Additionally, the energy drink sector has shown signs of deceleration. In the first half of 2024, U.S. energy drink dollar sales at retail grew by 3.4%, with volume sales increasing by 1.7%, indicating a slowdown compared to previous years.
Celsius Holdings has recently faced valuation concerns, with its stock experiencing significant volatility. In January 2025, shares reached an intraday low of $24.55, the lowest since July 2022.
Over the past year, the stock has declined by over 58%, reflecting investor apprehension.
The Verdict: Is CELH Stock a Buy, Hold, or Sell in 2025?
Bullish Arguments
- Strong revenue growth, market expansion, and strategic partnerships.
- Analysts’ price targets indicating further upside potential.
- Consumer trends favoring Celsius brand over traditional energy drinks.
Bearish Arguments
- Concerns over market competition, valuation, and potential stock volatility.
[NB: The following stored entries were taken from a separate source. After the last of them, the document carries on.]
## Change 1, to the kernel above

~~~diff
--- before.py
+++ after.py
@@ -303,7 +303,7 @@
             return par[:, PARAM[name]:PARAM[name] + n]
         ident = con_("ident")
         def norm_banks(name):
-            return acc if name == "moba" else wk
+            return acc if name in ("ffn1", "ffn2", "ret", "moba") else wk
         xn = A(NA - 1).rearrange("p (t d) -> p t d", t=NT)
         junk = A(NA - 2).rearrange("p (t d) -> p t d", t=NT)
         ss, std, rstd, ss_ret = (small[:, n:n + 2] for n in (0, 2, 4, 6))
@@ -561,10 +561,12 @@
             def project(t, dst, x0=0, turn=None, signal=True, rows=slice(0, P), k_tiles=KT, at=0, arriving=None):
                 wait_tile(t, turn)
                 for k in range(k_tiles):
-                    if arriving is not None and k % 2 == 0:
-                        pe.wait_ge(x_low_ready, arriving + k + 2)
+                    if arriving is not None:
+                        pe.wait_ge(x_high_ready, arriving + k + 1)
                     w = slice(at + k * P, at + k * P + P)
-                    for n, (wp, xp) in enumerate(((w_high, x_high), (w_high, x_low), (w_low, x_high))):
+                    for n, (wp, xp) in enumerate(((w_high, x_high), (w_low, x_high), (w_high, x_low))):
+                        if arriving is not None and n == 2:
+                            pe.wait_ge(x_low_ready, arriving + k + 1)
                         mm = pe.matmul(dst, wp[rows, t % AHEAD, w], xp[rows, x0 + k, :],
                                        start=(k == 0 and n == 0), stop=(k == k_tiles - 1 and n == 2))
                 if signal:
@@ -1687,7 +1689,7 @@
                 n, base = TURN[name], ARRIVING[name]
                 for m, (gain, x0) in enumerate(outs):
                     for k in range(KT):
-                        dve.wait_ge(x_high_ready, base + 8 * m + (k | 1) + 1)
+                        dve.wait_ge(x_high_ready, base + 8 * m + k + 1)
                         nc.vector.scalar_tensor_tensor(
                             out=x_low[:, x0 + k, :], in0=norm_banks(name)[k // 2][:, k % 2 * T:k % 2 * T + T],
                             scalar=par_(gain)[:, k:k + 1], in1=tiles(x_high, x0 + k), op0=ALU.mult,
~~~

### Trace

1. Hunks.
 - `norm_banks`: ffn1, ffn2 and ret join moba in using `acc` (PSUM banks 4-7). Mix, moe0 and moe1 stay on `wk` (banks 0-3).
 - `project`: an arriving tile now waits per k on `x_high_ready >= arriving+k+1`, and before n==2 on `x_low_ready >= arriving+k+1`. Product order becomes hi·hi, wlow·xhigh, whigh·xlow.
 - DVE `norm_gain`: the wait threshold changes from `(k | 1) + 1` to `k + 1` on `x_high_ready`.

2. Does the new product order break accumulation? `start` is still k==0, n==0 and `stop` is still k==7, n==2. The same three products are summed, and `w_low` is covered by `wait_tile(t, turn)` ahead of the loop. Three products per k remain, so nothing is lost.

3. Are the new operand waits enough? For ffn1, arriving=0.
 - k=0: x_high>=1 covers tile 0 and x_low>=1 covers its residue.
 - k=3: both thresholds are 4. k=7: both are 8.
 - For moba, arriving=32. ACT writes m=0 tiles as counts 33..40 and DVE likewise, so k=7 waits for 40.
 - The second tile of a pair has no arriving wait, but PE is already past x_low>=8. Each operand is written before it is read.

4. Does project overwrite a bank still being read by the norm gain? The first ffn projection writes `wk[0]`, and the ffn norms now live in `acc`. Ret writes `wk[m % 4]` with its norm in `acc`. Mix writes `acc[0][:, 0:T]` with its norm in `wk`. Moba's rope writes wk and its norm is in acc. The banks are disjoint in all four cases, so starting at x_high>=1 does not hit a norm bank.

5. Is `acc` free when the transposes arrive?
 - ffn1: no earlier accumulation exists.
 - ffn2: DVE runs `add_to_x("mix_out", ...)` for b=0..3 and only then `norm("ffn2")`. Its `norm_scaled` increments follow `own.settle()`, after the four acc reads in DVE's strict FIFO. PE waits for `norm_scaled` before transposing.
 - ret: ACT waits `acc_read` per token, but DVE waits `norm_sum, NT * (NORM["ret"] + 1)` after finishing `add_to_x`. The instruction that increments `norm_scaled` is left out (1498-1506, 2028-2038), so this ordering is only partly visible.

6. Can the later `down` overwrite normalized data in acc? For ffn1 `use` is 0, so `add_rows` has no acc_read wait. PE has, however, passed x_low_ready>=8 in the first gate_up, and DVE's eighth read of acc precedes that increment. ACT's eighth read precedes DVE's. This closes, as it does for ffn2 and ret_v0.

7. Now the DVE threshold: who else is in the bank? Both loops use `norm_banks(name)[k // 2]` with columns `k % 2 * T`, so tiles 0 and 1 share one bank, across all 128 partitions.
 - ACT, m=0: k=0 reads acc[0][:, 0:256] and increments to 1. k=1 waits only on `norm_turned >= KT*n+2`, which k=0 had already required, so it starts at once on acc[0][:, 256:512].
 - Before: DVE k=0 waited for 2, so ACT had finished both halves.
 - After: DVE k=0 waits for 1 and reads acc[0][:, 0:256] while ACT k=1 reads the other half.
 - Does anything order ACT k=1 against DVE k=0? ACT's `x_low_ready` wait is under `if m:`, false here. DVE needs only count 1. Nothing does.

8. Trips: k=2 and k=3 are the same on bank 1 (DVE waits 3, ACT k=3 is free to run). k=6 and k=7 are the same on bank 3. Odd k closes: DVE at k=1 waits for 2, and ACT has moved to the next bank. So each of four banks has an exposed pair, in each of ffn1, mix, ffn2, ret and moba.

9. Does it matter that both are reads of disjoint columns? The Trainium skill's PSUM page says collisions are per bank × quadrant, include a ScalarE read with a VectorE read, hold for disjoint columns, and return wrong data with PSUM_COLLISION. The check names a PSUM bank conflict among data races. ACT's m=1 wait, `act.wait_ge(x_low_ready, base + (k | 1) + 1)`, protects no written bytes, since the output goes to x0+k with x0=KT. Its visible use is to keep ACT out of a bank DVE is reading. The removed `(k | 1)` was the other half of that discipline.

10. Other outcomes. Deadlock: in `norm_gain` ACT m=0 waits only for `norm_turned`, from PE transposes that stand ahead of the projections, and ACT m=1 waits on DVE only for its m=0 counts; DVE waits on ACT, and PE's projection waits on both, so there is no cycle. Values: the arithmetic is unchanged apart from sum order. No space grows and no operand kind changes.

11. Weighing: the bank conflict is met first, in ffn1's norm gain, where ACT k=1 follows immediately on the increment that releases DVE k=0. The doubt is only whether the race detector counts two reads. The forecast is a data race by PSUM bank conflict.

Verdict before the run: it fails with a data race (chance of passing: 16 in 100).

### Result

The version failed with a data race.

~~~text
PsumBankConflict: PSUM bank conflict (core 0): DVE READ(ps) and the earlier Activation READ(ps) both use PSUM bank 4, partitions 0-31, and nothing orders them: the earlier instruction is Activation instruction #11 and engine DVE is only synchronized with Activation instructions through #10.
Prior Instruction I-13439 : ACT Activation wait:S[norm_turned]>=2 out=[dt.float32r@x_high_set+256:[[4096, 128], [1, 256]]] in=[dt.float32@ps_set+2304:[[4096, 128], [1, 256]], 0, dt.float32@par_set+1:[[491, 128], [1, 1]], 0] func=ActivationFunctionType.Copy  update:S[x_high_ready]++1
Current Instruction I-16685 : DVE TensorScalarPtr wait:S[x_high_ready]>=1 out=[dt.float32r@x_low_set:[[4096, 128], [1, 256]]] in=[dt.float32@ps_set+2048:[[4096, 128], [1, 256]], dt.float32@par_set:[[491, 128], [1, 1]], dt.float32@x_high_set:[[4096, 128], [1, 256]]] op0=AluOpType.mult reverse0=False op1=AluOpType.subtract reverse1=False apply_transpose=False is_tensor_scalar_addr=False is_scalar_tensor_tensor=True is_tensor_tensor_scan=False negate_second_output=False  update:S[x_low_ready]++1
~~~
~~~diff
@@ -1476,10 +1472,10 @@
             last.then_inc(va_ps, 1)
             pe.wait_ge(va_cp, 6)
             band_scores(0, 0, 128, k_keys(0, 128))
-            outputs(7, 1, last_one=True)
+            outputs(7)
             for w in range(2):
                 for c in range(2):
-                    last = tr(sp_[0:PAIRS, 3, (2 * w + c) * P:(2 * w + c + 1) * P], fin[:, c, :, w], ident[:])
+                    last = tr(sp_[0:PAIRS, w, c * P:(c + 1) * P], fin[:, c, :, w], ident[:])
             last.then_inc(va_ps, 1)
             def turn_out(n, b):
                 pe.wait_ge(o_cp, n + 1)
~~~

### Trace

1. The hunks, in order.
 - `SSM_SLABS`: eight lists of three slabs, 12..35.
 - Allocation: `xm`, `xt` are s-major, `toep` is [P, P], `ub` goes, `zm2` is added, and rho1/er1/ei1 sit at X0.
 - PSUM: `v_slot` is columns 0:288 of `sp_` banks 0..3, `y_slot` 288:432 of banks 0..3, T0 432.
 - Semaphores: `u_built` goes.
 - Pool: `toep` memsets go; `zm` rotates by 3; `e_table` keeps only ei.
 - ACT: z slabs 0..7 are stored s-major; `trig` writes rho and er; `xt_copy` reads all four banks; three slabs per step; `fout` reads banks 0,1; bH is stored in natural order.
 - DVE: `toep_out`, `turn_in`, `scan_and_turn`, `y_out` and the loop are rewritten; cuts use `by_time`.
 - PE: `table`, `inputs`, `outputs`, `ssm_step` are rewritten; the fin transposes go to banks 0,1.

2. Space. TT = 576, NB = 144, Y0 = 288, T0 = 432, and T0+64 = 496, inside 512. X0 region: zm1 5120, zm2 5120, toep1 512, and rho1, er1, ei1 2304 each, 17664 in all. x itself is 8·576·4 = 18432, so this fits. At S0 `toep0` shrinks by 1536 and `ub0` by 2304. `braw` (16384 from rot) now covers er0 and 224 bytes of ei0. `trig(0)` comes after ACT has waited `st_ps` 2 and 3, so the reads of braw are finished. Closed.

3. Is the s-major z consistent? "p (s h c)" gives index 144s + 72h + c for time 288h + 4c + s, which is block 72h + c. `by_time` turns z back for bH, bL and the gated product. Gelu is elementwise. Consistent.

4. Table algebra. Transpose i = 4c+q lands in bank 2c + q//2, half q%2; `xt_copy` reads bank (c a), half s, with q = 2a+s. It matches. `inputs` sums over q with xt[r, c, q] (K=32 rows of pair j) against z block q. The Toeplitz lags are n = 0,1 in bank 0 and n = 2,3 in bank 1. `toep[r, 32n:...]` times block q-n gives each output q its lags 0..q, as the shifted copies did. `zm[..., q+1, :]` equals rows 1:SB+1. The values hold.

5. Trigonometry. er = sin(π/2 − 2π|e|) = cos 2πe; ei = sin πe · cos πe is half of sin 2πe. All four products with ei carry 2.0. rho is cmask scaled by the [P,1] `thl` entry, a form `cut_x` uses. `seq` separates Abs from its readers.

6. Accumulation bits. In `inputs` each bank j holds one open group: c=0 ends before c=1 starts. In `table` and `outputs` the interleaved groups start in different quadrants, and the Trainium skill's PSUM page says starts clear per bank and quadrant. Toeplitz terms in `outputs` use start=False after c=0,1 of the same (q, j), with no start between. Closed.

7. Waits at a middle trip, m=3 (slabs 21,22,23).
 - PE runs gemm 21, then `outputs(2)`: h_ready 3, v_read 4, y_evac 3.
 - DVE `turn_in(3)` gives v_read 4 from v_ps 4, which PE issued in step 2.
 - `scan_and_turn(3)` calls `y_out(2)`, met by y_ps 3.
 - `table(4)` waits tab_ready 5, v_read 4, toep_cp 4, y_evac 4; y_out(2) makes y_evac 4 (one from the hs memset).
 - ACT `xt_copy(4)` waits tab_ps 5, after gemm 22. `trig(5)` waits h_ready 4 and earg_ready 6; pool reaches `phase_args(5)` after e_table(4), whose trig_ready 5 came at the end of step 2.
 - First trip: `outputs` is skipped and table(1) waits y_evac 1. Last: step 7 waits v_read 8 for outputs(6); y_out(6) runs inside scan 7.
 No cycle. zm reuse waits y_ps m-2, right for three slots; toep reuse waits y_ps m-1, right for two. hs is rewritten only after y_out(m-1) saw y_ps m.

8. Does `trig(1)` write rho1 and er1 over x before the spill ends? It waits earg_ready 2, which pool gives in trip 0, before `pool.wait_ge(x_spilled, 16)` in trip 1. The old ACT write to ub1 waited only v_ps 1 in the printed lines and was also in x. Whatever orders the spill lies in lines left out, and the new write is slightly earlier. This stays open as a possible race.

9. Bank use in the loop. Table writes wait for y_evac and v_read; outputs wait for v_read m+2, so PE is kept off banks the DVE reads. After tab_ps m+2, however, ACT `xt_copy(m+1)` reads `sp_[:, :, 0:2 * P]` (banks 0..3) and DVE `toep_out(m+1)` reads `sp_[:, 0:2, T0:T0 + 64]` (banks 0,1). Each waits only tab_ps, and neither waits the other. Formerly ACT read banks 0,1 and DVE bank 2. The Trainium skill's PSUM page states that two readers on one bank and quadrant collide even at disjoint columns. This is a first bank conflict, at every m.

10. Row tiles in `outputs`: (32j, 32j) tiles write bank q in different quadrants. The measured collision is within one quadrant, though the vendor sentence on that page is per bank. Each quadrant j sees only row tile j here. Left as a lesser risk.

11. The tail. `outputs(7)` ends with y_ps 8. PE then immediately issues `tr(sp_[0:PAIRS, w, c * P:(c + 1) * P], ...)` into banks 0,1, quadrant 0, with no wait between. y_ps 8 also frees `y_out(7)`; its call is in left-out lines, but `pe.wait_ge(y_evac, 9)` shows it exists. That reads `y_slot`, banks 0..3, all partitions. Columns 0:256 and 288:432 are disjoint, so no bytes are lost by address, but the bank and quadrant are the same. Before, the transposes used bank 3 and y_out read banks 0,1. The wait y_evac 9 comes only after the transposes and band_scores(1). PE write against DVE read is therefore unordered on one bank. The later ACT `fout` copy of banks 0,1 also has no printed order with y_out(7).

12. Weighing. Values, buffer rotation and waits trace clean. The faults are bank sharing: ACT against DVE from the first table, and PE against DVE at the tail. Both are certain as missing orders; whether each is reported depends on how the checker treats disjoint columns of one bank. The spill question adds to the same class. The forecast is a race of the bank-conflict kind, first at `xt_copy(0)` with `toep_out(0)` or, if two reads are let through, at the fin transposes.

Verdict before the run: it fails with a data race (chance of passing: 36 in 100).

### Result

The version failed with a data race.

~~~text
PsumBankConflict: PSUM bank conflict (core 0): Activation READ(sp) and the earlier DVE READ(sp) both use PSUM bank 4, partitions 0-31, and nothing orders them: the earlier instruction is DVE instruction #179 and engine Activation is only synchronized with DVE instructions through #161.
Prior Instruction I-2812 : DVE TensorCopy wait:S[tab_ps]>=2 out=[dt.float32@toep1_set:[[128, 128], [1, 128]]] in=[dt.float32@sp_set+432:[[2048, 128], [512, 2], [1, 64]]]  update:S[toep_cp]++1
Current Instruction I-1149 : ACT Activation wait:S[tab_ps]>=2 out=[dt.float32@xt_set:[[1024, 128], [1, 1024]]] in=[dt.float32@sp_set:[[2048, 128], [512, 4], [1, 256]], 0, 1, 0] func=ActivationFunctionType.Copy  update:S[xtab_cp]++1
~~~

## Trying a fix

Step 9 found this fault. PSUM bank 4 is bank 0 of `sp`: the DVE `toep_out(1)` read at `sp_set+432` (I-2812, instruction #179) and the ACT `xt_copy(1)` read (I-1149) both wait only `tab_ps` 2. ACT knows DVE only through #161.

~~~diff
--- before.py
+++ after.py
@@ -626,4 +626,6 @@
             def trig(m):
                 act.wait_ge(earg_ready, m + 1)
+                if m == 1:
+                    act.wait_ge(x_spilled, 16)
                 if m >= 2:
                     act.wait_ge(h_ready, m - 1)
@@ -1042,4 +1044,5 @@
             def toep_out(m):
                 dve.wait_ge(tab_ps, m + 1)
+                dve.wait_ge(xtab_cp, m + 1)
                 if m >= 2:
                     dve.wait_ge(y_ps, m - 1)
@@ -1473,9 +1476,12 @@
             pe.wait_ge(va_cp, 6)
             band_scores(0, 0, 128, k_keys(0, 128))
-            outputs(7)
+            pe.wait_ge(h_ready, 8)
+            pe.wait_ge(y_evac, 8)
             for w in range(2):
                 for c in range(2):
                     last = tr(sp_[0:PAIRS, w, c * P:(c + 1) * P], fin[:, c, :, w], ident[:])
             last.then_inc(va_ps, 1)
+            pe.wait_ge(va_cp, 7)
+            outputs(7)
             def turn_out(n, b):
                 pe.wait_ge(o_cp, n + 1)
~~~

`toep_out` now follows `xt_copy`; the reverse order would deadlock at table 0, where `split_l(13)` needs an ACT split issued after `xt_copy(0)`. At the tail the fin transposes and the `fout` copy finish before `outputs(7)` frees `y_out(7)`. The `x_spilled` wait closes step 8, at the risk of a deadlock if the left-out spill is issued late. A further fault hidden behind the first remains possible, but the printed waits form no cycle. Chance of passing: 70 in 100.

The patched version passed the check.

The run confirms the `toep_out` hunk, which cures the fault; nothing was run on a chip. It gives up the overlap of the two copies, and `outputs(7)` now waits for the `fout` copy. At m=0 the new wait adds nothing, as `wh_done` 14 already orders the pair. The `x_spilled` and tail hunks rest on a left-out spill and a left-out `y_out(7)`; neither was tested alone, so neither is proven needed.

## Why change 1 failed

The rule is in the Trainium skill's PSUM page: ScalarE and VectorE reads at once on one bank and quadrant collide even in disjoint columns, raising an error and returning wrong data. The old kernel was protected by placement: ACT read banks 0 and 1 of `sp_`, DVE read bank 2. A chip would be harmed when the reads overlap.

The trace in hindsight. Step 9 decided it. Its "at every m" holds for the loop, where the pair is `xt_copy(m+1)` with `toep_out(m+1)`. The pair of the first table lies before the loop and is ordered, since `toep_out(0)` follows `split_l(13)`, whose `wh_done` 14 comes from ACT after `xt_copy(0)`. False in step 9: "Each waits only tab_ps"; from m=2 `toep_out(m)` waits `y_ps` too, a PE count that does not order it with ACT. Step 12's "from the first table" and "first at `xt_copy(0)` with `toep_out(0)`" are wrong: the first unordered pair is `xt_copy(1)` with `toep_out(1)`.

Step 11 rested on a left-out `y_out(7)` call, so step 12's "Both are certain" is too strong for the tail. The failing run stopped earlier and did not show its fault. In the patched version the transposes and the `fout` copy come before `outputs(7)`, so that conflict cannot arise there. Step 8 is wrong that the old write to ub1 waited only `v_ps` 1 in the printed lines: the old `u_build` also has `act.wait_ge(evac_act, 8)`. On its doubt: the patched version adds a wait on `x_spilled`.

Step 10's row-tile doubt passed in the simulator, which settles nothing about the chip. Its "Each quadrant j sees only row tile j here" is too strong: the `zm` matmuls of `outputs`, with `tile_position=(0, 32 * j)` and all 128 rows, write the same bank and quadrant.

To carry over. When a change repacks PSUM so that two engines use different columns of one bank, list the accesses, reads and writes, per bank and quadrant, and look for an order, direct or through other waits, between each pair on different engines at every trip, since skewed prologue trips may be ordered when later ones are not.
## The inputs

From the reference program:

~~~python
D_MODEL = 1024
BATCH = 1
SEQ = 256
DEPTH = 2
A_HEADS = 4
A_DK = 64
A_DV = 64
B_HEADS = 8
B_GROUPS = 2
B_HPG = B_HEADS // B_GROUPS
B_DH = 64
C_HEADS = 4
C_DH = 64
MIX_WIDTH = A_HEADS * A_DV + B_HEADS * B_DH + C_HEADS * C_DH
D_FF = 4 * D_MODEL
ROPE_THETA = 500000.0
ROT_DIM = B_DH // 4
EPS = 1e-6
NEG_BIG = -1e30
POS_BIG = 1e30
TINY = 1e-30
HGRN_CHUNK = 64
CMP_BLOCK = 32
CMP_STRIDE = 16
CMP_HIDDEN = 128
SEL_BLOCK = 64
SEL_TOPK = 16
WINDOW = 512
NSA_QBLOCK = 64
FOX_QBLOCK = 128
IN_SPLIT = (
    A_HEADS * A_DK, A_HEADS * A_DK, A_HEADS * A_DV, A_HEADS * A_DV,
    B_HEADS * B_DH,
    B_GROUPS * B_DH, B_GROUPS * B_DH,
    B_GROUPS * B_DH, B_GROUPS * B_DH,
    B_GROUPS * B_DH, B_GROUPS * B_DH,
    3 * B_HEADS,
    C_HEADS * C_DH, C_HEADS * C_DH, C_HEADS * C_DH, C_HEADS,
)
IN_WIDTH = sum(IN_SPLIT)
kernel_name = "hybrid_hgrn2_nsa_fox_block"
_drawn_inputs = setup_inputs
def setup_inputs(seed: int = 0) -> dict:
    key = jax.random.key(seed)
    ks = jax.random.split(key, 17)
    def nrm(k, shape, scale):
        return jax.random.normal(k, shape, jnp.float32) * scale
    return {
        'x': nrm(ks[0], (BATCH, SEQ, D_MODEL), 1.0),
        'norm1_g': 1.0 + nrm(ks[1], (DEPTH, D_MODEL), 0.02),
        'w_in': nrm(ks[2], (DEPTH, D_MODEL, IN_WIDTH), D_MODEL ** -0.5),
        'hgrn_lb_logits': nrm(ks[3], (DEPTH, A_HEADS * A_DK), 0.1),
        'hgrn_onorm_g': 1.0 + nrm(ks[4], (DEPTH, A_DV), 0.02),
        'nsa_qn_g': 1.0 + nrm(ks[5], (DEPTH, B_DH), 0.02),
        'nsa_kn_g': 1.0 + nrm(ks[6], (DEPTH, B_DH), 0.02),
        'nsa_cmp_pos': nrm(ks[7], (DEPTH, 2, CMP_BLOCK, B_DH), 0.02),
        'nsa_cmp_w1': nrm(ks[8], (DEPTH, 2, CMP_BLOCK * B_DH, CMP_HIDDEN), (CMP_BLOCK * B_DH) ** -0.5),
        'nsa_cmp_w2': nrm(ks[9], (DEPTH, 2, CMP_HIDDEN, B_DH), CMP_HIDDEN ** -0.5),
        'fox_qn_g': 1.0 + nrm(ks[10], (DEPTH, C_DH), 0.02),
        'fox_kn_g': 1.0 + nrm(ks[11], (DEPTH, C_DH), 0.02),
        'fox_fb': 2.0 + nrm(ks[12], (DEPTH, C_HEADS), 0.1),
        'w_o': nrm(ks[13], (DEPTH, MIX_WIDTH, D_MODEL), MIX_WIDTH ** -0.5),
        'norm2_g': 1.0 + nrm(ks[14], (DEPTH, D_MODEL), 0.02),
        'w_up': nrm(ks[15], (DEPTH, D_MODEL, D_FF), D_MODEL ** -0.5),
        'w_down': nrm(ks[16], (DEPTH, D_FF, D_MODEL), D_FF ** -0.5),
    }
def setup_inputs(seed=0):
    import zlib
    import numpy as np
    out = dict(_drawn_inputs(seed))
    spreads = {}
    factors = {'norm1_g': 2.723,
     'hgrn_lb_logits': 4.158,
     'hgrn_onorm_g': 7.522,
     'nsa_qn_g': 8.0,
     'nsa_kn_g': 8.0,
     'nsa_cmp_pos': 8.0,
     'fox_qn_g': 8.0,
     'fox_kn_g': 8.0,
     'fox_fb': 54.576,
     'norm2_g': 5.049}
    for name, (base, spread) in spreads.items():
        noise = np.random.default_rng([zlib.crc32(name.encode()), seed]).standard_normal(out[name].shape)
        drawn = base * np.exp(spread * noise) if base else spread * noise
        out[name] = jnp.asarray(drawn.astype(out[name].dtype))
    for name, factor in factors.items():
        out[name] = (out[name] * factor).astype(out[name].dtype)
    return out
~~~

- Regulatory risks and economic downturns impacting consumer spending.
Final Verdict
For long-term investors, Celsius Holdings stock remains an attractive growth opportunity, but short-term volatility should be considered. If Celsius continues to expand strategically and maintain its strong financial performance, the stock could see significant gains in 2025. However, potential investors should assess their risk tolerance before investing.